(Data items)
BEGIN
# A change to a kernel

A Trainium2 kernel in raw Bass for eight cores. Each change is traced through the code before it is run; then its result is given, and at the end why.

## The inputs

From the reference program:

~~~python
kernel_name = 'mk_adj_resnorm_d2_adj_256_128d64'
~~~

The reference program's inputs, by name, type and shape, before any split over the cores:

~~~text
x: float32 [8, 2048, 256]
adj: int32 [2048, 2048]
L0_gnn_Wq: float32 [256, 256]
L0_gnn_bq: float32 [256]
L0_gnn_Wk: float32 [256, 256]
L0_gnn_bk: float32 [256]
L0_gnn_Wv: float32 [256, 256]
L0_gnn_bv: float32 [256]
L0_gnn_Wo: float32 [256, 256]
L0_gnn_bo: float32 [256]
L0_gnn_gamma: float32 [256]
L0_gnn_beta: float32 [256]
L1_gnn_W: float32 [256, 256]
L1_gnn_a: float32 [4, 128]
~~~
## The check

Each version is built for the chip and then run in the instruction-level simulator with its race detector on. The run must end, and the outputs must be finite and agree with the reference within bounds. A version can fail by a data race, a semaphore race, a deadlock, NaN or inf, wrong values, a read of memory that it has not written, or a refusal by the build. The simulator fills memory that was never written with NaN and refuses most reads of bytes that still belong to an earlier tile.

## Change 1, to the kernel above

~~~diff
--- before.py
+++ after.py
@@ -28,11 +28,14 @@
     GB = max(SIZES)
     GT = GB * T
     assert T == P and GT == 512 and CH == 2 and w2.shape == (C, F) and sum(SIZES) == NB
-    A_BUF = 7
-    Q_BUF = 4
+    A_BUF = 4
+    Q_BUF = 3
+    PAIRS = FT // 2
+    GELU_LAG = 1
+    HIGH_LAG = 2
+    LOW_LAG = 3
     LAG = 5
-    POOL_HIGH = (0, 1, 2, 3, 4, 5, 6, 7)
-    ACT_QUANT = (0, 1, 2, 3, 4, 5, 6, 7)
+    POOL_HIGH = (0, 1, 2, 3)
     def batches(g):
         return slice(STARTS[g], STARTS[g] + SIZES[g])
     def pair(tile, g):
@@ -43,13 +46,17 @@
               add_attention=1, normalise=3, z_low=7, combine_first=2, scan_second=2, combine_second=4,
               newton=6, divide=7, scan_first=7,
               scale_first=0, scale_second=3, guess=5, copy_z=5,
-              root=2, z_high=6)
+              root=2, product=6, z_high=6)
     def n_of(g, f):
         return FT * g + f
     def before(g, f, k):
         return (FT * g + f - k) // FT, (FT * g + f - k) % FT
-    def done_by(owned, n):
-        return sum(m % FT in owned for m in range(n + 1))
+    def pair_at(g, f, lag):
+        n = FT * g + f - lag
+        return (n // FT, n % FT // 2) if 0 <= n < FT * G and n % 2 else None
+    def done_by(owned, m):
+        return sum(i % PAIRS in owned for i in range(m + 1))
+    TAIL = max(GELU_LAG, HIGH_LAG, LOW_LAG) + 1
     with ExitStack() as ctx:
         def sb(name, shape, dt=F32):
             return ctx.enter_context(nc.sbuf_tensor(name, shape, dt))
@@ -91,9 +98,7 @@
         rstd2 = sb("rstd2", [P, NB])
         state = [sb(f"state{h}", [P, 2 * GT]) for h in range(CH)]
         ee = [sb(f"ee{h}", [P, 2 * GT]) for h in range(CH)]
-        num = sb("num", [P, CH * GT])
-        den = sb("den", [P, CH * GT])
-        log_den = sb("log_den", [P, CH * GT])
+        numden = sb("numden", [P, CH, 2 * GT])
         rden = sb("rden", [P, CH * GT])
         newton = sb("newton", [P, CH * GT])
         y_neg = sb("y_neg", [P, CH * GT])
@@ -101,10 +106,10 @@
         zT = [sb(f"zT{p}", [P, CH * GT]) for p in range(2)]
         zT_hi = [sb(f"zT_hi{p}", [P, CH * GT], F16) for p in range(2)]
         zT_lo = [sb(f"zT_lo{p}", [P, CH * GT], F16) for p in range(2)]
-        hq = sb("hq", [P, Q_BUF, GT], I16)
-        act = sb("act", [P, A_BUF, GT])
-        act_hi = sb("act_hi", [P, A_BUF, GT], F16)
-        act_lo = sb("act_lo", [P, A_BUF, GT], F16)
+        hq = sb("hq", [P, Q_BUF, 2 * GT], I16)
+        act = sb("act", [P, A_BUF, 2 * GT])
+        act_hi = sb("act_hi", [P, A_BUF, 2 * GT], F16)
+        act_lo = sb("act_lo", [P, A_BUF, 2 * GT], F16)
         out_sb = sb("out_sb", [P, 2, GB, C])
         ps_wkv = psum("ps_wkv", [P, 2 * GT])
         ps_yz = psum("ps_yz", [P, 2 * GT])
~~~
END
• **Problem requirements**
Return every line of the records in which the word "with" is found.

• **Answer**
Each version is built for the chip and then run in the instruction-level simulator with its race detector on. The run must end, and the outputs must be finite and agree with the reference within bounds. A version can fail by a data race, a semaphore race, a deadlock, NaN or inf, wrong values, a read of memory that it has not written, or a refusal by the build. The simulator fills memory that was never written with NaN and refuses most reads of bytes that still belong to an earlier tile.
     with ExitStack() as ctx:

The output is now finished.